The order is contrary to law for several reasons.

First, most of the information that Starbucks seeks though this subpoena is protected by section 7 of the NLRA, which prohibits interference, restraint, or coercion of workers’ rights to join or support a union. Under section 7, a company cannot force workers to reveal what they said to each other or to the union, or to name names of who supports or opposes the union, or to hand over passwords to private email accounts regarding union matters. The right to keep this information confidential is necessary to prevent retaliation. For that reason, in a series of cases going back decades, the NLRB has held that some communications among and between employees and union representatives are shielded from disclosure because they reveal employee section 7 activity or collective-bargaining strategy.

Second, the vast scope of the court-ordered production of information, much of which is irrelevant to the NLRB’s request for an injunction against ongoing Starbucks unfair labor practices in Buffalo and Rochester, violates the rule that litigants cannot use subpoenas or other civil discovery devices to harass their adversary. Indeed, it is a disciplinary violation for a lawyer to seek to do so. What workers nationwide have said to the union about their views on unionization has nothing to do with whether Starbucks workers in Buffalo or Rochester should be protected from retaliation. But forcing the union staff and lawyers to find, review, and make available to Starbucks’s lawyers tens of thousands of emails and text messages sent or received in the last 15 months will cost an enormous amount of time and money. Indeed, even the emergency appeal seeking to overturn the judge’s order takes time and money that union staff and lawyers can ill afford. Given the irrelevance of most of the material, the subpoenas serve little purpose other than harassment.

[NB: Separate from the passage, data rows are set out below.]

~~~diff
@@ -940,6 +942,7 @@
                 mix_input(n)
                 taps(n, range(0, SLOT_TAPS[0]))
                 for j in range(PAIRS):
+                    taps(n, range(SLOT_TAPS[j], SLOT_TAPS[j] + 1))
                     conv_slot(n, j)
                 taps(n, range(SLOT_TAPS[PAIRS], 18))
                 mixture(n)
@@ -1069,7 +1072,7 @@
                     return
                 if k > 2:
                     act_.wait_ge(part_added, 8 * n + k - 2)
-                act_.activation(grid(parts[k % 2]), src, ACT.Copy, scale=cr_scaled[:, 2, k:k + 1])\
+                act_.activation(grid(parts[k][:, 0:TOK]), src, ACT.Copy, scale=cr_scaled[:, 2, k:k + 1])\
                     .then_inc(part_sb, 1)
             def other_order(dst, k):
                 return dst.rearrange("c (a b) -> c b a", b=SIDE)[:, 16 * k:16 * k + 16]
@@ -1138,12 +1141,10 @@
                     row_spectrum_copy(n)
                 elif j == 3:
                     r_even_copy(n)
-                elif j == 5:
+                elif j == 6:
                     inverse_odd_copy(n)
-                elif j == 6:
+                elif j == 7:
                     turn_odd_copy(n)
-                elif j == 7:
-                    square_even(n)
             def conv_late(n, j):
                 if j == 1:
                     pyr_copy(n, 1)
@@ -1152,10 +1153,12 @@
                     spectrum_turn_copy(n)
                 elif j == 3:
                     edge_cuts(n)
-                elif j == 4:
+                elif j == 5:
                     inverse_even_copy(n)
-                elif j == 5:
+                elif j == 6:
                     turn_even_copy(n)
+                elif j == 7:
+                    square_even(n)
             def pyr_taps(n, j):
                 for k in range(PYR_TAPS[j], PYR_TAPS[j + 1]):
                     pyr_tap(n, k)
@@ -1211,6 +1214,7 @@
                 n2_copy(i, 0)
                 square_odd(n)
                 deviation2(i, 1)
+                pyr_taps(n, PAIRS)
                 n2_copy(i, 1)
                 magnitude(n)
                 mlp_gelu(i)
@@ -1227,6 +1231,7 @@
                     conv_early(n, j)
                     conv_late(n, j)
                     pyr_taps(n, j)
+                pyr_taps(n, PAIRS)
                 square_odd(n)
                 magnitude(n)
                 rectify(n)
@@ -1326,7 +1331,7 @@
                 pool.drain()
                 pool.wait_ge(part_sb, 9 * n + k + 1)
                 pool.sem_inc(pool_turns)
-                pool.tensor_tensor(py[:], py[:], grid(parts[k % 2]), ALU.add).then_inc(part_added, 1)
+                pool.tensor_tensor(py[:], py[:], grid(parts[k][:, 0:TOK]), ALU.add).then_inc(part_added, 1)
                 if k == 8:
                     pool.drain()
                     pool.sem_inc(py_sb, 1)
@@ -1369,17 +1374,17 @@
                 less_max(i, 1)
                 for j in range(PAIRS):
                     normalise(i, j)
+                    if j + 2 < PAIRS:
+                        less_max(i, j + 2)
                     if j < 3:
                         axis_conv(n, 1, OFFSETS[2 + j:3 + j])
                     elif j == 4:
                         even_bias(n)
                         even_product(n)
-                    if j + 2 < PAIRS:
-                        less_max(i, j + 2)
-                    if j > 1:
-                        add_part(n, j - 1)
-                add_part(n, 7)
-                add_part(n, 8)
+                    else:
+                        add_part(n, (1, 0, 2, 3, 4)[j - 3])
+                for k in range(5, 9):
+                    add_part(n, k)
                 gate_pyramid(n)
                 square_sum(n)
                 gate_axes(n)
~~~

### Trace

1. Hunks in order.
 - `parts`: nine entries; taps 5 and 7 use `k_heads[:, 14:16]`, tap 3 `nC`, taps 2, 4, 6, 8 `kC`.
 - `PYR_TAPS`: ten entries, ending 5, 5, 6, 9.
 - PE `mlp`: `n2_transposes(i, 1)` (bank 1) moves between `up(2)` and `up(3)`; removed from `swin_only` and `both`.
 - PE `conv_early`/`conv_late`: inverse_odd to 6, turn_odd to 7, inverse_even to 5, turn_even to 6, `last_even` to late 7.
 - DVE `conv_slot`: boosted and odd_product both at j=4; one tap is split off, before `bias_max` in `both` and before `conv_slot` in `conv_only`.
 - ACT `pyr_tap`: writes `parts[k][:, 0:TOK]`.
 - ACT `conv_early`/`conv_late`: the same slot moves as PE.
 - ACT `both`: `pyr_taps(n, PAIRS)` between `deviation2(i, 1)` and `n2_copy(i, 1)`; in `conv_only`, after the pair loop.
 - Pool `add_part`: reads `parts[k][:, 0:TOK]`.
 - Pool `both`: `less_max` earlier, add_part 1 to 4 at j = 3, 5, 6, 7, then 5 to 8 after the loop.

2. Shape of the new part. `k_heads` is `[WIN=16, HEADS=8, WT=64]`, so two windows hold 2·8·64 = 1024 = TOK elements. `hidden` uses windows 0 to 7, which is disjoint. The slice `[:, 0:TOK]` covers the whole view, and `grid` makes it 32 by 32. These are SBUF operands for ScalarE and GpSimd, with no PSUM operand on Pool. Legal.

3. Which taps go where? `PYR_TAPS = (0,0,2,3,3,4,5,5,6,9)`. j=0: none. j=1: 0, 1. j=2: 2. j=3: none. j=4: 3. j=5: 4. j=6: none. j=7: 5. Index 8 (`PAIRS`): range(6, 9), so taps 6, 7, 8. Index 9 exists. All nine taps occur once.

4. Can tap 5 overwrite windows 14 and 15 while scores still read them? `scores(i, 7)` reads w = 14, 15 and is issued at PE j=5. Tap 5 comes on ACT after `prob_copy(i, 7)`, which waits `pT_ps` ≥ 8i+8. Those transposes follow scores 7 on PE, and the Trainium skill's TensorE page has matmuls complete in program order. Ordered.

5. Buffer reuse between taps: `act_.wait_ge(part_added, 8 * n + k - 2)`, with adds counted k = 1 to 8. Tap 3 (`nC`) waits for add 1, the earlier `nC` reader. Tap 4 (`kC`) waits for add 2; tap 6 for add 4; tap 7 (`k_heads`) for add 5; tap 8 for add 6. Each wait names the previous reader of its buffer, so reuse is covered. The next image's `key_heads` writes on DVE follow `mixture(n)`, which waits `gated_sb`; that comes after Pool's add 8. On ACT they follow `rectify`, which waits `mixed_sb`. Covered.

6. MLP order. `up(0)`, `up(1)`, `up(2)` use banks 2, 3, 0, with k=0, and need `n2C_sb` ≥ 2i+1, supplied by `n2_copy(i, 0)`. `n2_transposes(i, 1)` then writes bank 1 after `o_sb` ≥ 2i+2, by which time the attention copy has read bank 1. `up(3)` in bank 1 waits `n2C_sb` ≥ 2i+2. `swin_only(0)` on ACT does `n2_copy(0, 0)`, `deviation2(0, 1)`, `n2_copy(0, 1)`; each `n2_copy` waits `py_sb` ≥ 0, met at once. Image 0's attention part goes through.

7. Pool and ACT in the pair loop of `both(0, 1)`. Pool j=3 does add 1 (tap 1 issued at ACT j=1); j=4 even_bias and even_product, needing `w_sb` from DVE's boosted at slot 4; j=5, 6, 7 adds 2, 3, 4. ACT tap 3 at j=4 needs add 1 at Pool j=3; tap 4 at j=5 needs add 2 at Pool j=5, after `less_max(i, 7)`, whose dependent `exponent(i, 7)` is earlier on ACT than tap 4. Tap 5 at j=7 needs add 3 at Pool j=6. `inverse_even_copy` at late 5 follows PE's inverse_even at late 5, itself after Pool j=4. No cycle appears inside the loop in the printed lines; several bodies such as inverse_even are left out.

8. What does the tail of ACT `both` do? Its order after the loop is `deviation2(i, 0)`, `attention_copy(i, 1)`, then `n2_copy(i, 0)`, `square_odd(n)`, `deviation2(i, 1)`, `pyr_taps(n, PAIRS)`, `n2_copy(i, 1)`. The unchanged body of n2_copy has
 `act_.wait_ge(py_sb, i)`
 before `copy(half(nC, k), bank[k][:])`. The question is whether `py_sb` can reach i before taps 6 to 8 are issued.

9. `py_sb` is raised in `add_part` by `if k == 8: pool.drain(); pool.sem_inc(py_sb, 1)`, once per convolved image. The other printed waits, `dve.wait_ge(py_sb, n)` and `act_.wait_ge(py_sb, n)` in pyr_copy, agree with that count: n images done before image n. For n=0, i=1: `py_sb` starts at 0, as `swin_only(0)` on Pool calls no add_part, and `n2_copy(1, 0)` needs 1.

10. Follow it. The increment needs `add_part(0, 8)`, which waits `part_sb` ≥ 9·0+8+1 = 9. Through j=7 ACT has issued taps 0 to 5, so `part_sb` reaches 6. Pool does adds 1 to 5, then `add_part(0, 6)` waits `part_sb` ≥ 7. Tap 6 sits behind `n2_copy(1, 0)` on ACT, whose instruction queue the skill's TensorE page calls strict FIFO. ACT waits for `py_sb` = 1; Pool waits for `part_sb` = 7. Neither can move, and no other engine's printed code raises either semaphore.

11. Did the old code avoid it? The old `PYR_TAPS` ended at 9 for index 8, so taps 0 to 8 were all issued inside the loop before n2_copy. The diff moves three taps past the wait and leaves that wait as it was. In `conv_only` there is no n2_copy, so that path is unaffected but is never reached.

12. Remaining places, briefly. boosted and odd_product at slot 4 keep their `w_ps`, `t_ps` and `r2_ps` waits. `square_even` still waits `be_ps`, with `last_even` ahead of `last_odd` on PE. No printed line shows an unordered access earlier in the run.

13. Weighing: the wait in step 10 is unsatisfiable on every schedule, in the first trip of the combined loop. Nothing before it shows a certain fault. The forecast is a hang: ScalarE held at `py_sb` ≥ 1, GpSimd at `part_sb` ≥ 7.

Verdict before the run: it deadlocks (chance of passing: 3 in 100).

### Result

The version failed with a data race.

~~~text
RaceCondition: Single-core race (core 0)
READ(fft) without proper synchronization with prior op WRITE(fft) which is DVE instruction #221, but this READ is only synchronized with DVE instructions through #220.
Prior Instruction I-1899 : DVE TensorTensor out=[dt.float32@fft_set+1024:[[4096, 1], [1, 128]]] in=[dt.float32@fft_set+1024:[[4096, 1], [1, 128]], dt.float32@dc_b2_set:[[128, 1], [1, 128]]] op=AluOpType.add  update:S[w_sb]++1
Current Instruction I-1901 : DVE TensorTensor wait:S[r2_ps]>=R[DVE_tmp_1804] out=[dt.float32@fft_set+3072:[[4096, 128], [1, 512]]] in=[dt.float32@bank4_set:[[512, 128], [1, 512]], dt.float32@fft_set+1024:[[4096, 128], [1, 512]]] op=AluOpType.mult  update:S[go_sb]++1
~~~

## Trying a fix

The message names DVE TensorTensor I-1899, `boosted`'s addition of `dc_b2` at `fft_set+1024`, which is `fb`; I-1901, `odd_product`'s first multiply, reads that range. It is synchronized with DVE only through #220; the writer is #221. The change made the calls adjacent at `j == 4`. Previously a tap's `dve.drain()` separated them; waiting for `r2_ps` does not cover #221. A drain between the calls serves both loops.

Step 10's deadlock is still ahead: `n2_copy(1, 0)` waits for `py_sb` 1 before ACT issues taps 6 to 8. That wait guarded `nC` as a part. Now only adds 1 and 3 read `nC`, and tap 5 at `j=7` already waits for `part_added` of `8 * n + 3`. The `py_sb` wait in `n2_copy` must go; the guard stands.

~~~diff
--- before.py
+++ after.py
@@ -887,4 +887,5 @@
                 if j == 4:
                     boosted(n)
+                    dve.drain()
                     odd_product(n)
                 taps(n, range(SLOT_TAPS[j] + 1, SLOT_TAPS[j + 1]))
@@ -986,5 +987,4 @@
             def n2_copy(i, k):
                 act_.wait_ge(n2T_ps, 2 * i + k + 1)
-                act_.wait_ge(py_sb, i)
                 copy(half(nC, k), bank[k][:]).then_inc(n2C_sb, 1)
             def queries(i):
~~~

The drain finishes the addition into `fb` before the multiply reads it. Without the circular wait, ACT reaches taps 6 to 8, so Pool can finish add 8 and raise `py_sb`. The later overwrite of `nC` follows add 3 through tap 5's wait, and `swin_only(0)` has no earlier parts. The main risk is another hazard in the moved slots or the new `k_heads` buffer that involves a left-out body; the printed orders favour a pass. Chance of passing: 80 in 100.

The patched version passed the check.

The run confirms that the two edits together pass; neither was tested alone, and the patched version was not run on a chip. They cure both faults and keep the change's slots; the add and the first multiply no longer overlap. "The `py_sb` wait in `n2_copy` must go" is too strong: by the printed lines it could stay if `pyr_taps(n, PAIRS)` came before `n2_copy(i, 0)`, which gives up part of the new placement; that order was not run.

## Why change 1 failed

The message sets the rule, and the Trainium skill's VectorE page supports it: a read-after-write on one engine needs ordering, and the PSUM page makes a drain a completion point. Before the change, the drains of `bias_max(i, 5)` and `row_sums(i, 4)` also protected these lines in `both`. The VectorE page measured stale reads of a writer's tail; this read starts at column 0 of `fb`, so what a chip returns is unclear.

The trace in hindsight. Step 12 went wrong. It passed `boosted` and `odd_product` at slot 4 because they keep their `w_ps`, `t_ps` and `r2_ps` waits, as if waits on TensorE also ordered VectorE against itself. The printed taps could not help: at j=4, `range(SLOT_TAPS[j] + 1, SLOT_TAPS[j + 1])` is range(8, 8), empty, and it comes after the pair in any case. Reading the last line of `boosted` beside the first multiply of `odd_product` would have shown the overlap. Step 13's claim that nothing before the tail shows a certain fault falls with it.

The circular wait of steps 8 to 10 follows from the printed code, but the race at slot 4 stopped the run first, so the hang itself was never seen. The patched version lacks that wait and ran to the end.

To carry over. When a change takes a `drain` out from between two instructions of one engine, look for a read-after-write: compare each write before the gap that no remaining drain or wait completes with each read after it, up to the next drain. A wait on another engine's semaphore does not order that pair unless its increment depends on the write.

Third, some of the information the judge ordered the union to produce will reveal the union’s litigation strategy; it is therefore protected from disclosure under the attorney work product doctrine. Some may be protected from disclosure by NLRB doctrine intended to protect against witness intimidation that could follow release of NLRB investigative materials.

Fourth, the First Amendment casts doubt on the portion of the district court order compelling production of names or other information that could identify those who belong to or support the union at stores where no election petition is pending. In NAACP v. Alabama, the Supreme Court reversed a lower court order compelling the NAACP to produce membership lists in litigation because disclosure would burden freedom of association and had no bearing on the issues in the litigation. In International Union v. Garner, a court extended the rationale of NAACP v. Alabama to information about those who attended union meetings and signed authorization cards.

Lawyers for Starbucks are cleverly seeking to turn the NLRB’s proceeding to get an injunction against ongoing unfair labor practices at several Starbucks stores in western New York state into a device to get confidential information about the entire Workers United organizing campaign. If the Second Circuit does not overturn the district judge’s order, it will license lawyers to use civil litigation to attack workers and their unions nationwide.